Mr Pongthep was clearly referring to Somchai Srisuthiyakorn, election commissioner in charge of election managment, who has said the EC wants the government to postpone the election. This prompted the government to invite representatives of all agencies concerned with the election to a meeting at Royal Thai Air Force headquarters yesterday.
It was concluded at the meeting that the government should go ahead with the Feb 2 election.
The Election Commission was represented only by its secretary-general. There were no commissioners present.
"We don't know whether what one EC member has said is the opinion of all five EC members. From now on, to make sure, we will directly communicate only with the EC chairman," he said.

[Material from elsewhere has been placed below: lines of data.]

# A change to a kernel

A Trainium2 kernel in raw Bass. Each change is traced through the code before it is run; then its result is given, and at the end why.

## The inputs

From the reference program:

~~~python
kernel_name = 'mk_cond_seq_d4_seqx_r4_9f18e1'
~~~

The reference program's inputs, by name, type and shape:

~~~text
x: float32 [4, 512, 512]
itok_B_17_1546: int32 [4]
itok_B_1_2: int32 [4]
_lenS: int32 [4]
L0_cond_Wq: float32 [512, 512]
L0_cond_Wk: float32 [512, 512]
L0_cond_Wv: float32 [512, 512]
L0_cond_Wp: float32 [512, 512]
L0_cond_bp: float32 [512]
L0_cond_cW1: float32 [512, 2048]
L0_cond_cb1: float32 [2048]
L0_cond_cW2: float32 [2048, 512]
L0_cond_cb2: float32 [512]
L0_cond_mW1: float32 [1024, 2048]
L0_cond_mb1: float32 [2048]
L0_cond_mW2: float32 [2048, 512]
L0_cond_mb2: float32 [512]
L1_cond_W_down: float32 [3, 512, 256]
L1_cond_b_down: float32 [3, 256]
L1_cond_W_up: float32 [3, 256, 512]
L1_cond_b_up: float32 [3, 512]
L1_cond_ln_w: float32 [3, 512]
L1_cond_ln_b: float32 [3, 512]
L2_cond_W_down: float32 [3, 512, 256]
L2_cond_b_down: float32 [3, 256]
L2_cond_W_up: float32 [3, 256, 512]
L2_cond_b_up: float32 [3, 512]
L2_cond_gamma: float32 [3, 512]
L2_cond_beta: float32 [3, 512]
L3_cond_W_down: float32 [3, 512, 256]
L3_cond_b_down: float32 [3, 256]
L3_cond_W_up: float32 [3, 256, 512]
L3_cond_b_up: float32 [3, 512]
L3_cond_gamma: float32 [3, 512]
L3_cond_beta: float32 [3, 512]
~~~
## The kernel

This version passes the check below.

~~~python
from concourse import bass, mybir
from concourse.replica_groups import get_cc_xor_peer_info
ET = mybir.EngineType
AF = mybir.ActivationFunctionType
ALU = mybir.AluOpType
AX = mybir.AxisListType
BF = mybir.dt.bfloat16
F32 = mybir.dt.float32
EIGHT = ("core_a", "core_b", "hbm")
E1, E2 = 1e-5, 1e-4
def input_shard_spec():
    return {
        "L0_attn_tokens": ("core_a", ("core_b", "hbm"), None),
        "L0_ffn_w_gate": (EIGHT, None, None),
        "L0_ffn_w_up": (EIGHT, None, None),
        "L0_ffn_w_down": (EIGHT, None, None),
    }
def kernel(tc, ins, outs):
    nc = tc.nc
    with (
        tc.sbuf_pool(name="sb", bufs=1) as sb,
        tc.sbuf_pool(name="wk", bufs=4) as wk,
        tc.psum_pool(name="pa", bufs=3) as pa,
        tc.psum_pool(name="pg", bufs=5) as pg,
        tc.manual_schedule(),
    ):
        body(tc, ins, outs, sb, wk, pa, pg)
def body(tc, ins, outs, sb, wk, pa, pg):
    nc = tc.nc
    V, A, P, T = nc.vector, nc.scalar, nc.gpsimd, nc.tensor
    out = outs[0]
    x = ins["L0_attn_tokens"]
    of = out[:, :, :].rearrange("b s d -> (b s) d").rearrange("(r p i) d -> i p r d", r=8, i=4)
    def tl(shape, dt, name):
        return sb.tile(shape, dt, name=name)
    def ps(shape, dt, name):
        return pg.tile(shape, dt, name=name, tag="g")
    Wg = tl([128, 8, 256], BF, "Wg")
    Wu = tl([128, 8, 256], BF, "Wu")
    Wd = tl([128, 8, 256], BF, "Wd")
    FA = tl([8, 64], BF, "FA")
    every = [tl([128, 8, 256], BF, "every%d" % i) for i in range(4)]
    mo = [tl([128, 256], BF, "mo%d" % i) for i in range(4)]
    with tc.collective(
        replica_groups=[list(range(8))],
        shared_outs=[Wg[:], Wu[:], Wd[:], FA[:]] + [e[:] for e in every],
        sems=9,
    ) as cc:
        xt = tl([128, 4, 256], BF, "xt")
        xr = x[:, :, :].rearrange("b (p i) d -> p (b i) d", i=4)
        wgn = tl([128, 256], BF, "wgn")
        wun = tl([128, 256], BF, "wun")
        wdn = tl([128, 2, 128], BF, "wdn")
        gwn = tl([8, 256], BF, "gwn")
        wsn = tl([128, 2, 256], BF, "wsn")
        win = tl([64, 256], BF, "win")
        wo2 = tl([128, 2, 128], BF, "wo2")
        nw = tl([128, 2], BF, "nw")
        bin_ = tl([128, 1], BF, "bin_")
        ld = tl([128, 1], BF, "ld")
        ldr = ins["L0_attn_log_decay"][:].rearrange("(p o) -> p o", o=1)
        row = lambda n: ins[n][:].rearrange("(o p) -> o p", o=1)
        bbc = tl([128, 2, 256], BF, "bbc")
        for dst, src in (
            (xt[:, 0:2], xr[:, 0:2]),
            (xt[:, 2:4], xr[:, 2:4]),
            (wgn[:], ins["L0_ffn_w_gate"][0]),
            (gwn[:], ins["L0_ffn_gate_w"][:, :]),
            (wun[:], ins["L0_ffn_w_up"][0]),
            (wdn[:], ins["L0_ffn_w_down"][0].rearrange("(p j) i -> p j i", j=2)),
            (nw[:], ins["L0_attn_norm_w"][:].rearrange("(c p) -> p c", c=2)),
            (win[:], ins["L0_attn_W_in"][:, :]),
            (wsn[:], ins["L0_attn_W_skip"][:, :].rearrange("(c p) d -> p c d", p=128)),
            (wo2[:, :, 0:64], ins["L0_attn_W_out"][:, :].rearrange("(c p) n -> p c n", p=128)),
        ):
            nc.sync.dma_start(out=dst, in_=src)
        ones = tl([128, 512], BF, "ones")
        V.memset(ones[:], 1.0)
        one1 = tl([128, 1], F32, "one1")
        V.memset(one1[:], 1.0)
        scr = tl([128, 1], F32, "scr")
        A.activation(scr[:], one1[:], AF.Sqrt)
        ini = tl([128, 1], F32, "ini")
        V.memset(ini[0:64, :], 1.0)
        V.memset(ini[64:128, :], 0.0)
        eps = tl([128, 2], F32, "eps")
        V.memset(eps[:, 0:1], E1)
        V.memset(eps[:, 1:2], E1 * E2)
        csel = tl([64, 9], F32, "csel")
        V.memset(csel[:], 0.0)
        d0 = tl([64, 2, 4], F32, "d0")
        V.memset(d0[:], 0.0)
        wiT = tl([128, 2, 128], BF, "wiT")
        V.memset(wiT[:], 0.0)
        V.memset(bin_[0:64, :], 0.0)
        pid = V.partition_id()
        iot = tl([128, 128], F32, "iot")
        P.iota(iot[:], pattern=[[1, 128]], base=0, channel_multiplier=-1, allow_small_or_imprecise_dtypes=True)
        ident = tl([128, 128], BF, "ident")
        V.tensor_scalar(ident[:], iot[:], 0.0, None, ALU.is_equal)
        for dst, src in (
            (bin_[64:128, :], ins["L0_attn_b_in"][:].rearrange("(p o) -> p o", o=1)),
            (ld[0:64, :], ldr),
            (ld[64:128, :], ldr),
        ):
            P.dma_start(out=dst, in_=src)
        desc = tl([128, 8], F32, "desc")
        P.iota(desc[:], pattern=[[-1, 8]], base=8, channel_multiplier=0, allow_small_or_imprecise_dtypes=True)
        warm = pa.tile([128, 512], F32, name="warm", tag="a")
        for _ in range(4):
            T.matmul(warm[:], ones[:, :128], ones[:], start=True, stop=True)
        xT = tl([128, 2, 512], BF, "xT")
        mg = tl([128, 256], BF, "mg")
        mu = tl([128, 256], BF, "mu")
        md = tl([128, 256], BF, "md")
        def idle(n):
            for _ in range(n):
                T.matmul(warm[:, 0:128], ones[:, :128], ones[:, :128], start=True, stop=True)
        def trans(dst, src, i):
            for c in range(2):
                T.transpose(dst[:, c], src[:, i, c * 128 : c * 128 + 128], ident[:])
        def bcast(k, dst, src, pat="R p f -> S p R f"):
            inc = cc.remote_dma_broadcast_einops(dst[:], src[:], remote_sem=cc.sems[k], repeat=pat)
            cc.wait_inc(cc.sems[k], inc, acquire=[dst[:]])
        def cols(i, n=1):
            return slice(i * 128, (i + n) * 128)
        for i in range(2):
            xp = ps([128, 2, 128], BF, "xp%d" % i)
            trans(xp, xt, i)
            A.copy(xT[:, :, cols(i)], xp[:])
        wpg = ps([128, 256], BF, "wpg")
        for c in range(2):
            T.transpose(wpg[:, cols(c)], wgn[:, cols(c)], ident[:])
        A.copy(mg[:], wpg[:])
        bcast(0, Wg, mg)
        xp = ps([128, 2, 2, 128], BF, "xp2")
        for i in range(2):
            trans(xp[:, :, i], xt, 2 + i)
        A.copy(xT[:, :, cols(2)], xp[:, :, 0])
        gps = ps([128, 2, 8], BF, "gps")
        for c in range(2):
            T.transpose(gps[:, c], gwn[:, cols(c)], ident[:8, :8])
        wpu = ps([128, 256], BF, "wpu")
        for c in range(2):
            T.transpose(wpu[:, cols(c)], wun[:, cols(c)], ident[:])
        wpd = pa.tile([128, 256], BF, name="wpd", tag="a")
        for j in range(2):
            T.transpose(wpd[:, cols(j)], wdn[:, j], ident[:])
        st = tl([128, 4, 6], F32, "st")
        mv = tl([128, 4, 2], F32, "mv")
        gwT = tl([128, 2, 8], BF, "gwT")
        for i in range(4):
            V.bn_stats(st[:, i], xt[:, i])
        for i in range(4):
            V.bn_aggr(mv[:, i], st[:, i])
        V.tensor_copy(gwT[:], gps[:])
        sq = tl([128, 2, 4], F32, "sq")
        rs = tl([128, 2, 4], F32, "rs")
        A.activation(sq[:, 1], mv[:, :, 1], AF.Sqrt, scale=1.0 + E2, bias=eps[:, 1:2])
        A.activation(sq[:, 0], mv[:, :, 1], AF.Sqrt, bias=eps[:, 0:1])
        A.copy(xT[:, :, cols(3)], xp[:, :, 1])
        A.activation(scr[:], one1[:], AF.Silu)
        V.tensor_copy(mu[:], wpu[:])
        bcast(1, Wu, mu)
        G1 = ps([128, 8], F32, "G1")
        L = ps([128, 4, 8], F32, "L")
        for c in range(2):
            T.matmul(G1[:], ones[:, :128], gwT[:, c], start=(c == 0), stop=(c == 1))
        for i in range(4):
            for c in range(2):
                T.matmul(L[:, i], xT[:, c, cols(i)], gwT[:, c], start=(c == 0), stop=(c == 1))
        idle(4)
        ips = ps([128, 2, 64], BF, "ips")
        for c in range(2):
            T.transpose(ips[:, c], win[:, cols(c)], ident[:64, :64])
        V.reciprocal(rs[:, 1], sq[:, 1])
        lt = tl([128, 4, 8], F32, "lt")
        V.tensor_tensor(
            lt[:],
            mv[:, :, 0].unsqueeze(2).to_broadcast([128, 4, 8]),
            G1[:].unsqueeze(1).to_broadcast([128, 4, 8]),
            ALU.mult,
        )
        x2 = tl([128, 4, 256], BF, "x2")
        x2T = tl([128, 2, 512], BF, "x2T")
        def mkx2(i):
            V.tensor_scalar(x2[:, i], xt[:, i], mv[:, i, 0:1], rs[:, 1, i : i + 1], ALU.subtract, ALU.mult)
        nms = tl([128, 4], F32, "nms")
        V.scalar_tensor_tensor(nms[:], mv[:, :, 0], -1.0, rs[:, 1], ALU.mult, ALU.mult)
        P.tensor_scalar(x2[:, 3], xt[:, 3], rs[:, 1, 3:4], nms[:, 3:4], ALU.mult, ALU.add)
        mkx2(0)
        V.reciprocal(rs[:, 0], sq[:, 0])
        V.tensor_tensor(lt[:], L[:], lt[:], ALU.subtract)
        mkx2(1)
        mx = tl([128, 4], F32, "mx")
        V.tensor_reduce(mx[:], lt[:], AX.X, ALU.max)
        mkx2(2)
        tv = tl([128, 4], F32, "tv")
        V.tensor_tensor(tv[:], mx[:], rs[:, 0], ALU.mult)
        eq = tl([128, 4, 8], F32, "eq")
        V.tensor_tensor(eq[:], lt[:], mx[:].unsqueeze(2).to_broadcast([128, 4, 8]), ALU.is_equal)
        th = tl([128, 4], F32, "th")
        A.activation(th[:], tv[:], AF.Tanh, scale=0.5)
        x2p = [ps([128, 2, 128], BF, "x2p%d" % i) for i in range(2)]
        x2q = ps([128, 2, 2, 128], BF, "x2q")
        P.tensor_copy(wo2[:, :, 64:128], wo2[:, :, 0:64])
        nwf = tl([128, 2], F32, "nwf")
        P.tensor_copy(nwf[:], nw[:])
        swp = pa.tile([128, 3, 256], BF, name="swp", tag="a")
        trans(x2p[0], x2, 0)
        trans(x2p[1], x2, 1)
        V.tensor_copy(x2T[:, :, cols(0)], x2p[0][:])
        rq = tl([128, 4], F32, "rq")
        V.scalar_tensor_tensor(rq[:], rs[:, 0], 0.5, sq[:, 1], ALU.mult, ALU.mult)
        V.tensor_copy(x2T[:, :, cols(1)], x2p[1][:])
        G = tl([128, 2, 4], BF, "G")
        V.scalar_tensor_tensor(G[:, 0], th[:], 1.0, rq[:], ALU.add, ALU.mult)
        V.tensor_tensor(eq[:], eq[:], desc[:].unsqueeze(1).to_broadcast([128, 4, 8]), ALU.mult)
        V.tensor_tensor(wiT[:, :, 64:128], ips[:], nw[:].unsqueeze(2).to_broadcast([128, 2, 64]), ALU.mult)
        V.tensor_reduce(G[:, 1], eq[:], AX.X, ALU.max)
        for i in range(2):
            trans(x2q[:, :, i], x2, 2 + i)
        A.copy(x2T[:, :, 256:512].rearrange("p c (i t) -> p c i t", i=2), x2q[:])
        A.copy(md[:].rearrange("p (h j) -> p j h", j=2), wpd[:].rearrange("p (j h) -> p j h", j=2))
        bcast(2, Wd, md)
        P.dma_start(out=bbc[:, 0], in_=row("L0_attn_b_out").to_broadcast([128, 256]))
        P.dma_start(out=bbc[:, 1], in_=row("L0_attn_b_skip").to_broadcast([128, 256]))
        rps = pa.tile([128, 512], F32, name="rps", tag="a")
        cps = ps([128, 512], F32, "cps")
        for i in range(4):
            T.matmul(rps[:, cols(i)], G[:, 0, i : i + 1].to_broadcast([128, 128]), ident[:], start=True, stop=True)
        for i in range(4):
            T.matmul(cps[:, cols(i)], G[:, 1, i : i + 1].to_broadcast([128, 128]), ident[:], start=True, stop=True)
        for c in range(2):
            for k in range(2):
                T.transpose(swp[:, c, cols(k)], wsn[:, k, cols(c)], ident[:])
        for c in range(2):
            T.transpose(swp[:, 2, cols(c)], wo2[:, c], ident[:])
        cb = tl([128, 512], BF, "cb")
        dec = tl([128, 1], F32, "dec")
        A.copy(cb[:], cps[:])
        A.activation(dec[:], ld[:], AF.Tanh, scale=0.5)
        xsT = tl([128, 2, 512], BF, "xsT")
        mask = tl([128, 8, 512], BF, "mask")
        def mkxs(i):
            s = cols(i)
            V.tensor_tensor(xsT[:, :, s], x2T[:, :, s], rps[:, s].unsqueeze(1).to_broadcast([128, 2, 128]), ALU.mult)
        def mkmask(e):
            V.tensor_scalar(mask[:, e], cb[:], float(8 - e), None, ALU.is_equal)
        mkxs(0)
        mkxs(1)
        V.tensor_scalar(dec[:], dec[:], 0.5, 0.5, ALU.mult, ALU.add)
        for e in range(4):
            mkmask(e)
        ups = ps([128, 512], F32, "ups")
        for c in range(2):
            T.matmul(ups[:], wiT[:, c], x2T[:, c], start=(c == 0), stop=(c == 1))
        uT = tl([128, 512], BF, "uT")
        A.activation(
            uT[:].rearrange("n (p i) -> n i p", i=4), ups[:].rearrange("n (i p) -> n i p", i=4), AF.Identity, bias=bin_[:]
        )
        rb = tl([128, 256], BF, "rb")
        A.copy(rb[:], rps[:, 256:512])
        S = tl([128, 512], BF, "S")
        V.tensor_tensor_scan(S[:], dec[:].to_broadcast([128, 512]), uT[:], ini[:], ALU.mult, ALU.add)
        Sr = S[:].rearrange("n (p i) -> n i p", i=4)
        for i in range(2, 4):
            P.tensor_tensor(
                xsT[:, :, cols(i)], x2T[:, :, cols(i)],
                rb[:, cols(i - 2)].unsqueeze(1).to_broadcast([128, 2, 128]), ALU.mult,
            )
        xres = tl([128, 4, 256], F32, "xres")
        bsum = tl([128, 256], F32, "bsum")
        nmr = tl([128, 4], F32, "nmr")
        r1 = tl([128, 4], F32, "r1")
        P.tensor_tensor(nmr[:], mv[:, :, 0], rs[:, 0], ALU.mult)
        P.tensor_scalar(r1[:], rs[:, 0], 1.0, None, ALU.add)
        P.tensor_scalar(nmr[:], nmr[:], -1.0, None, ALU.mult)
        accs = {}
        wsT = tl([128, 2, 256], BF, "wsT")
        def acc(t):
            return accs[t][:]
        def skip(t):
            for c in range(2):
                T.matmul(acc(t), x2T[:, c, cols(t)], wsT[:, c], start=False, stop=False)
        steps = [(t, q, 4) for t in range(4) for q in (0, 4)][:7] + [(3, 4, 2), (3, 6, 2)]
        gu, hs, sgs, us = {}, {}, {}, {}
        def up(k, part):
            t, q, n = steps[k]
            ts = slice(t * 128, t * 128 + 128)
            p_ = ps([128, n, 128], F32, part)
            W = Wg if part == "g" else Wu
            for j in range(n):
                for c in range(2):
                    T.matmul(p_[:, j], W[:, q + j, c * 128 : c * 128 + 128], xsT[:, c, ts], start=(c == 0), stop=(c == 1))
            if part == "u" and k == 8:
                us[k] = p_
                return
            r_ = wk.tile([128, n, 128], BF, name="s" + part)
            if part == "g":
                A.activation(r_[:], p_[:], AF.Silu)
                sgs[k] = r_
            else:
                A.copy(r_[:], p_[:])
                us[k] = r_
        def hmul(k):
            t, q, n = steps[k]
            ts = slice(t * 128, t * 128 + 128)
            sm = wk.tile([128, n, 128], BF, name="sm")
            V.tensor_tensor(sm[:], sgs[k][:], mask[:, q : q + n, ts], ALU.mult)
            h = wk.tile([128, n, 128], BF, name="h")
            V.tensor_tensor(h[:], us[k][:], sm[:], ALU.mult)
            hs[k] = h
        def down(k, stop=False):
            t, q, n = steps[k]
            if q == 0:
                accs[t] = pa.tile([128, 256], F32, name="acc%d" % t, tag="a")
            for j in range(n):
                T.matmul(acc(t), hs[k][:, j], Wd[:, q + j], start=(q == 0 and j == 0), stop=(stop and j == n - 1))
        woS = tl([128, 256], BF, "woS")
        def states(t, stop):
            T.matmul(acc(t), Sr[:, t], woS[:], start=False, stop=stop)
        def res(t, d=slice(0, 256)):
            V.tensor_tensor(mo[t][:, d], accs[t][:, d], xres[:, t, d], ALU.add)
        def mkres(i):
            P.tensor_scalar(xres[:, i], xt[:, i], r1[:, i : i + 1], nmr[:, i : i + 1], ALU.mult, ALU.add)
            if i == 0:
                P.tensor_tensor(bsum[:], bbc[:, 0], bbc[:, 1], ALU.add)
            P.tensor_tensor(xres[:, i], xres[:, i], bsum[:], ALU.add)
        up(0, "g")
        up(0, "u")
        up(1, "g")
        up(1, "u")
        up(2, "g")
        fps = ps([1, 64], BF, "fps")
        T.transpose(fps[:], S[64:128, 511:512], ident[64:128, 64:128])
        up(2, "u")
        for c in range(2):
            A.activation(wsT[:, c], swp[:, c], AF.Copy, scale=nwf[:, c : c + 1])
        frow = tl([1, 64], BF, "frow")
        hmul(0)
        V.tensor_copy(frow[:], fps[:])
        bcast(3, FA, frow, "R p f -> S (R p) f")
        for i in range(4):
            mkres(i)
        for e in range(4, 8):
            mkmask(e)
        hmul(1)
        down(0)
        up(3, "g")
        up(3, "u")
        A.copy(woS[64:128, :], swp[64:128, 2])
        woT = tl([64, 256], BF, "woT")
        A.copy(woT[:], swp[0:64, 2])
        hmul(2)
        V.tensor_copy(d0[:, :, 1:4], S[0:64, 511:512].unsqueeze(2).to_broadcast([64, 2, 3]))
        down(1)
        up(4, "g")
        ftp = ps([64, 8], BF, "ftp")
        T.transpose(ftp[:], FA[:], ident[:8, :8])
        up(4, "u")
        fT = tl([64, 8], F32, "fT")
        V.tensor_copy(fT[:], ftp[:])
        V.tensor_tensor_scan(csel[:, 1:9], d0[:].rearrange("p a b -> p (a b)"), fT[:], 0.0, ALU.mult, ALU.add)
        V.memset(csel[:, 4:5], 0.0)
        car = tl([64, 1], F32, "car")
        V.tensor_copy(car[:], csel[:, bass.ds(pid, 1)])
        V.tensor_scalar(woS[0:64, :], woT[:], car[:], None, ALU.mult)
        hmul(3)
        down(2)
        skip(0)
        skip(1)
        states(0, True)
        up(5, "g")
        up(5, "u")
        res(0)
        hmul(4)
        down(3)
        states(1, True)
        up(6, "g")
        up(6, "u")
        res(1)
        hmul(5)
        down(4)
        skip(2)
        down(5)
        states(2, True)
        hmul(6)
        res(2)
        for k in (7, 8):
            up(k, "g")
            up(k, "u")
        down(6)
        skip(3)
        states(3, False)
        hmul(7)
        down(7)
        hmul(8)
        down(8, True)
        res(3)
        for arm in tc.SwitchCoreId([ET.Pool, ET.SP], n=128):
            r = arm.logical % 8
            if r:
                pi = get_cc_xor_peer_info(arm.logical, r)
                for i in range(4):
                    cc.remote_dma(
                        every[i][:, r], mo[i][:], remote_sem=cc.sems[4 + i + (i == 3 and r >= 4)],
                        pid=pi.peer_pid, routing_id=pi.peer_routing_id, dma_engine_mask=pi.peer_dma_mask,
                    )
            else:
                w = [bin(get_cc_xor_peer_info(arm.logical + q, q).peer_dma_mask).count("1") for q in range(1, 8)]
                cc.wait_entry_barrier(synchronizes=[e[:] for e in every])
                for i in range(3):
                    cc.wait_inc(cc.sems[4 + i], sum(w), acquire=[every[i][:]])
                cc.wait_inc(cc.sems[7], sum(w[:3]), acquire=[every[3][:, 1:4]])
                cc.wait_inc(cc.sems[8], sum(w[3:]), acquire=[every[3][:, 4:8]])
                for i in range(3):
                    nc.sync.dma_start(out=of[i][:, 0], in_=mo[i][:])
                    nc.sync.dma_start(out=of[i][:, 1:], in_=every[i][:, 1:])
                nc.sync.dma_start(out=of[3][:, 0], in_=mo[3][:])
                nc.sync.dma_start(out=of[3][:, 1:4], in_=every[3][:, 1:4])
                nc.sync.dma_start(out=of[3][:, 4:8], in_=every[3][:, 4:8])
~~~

Mr Pongthep said the government had not received an official letter inviting caretaker Prime Minister Yingluck Shinawatra to meet with the EC, as foreshadowed by Mr Somchai.
Asked about concerns that if the election were held on Feb 2 as scheduled there could be chaos afterwards, Mr Pongthep said it was the responsibility of the EC to do all it could to ensure polling went ahead.
If, in the end, there was chaos then it would not be the EC's fault, the Election Commission would not be held responsible and those who caused disturbances would be to blame, he added.
Mr Ponthep stressed that the Feb 2 election is required by the constitution and a royal decree. From all legal points of view, there were no mechanisms which could postpone it, and he believed the EC knew this well, he said.
Asked whether he thought the EC members should resign, Mr Pongthep said the matter was for the commissioners to decide themselves.